Data records:
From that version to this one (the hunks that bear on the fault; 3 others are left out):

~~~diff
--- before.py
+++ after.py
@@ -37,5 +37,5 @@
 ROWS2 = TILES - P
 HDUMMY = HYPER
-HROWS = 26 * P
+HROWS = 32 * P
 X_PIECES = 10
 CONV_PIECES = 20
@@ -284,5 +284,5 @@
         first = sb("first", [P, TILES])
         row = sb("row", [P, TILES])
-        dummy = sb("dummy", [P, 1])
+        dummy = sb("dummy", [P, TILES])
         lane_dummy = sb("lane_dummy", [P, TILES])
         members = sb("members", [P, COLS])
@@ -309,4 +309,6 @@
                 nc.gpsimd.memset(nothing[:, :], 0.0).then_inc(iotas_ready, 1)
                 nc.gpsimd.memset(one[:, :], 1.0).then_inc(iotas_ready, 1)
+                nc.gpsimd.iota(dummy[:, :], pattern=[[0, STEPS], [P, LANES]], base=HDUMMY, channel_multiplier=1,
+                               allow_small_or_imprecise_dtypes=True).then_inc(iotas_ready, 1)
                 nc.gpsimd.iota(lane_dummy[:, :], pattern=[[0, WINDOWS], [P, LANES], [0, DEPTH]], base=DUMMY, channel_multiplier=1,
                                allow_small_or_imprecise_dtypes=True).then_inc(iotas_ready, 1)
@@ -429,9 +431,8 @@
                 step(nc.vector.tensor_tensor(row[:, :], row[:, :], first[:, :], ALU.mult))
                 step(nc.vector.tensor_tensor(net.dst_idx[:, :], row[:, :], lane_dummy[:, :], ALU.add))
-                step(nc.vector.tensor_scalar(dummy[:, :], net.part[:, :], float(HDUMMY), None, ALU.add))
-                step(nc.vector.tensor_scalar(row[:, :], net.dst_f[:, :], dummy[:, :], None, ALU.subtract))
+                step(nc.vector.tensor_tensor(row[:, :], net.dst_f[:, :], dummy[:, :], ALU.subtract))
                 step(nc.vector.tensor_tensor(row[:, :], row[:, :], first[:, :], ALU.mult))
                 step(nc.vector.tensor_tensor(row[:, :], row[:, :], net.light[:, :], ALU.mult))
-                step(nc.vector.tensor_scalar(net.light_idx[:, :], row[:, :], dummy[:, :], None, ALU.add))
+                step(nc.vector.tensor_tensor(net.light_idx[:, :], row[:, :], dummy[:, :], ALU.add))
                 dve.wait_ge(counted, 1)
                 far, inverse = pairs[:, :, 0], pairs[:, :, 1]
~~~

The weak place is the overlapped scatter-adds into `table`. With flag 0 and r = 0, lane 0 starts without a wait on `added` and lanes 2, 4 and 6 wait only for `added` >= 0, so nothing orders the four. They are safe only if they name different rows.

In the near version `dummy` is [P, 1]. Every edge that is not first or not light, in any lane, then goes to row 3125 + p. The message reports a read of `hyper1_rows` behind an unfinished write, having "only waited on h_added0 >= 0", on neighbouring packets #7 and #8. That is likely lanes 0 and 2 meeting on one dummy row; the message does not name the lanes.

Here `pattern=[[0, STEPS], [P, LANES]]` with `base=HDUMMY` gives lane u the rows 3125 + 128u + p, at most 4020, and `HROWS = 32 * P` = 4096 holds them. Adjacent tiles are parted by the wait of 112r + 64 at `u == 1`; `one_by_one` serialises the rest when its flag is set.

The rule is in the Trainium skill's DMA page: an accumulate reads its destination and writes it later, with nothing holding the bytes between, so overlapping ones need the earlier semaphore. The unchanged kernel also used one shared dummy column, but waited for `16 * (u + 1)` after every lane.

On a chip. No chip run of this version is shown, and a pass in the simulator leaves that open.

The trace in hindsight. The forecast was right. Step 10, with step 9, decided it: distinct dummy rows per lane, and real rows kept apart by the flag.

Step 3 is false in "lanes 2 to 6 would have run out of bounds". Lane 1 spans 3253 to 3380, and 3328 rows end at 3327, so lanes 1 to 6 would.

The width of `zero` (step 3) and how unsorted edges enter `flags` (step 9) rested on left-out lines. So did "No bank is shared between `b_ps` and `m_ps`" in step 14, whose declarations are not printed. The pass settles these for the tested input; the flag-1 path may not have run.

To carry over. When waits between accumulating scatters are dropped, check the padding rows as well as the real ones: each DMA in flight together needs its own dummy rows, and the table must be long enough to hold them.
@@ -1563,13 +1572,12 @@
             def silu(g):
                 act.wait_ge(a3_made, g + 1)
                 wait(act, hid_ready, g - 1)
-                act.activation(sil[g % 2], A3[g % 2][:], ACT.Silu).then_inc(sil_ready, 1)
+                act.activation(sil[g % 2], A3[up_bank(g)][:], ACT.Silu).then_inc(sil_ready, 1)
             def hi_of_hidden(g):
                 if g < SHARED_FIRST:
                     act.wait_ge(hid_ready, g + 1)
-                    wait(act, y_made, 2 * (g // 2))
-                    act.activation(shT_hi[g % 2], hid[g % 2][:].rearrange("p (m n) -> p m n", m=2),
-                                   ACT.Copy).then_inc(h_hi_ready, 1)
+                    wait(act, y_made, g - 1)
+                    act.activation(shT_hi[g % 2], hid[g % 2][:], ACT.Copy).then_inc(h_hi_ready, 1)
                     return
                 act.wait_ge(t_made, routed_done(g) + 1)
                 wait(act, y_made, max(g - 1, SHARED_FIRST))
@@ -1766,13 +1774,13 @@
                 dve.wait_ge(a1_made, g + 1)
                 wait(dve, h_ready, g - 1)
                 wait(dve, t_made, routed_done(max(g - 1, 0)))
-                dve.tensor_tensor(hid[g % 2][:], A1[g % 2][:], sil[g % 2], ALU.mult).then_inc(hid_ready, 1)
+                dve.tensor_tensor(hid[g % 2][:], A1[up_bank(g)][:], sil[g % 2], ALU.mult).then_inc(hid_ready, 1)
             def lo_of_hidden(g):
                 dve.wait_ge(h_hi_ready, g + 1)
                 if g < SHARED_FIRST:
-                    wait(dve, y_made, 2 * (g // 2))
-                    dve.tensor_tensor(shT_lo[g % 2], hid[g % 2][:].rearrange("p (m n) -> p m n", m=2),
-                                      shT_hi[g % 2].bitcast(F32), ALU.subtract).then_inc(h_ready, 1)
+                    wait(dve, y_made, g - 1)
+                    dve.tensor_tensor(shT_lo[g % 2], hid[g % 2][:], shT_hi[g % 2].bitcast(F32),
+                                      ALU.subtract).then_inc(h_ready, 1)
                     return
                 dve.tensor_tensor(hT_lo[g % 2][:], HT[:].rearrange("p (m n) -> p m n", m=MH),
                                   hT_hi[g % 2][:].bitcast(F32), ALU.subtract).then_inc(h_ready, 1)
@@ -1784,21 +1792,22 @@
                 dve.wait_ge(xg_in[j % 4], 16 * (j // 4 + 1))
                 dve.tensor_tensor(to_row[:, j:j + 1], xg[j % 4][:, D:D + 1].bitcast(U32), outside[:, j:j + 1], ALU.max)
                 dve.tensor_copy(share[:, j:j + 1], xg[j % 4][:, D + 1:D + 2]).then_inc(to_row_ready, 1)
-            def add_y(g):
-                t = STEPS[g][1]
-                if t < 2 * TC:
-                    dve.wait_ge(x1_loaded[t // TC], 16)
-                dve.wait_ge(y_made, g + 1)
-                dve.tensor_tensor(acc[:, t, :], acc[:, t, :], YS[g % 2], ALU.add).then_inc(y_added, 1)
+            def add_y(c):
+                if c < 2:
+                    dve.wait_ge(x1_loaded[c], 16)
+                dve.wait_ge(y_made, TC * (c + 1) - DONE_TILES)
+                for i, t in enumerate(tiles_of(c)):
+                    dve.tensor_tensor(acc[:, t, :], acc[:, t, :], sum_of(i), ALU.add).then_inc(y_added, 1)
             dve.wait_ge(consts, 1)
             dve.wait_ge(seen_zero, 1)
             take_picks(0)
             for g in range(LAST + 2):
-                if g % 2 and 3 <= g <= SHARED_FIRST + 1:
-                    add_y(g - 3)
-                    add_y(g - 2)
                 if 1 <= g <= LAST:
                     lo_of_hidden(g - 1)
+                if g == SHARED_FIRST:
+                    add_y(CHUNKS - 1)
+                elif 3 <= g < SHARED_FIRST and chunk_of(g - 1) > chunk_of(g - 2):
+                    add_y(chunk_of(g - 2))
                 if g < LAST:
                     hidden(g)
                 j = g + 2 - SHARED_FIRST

Problem:
If a line in the entries above contains the word "base", copy it.

Problem solution:
+                nc.gpsimd.iota(dummy[:, :], pattern=[[0, STEPS], [P, LANES]], base=HDUMMY, channel_multiplier=1,
                 nc.gpsimd.iota(lane_dummy[:, :], pattern=[[0, WINDOWS], [P, LANES], [0, DEPTH]], base=DUMMY, channel_multiplier=1,
Here `pattern=[[0, STEPS], [P, LANES]]` with `base=HDUMMY` gives lane u the rows 3125 + 128u + p, at most 4020, and `HROWS = 32 * P` = 4096 holds them. Adjacent tiles are parted by the wait of 112r + 64 at `u == 1`; `one_by_one` serialises the rest when its flag is set.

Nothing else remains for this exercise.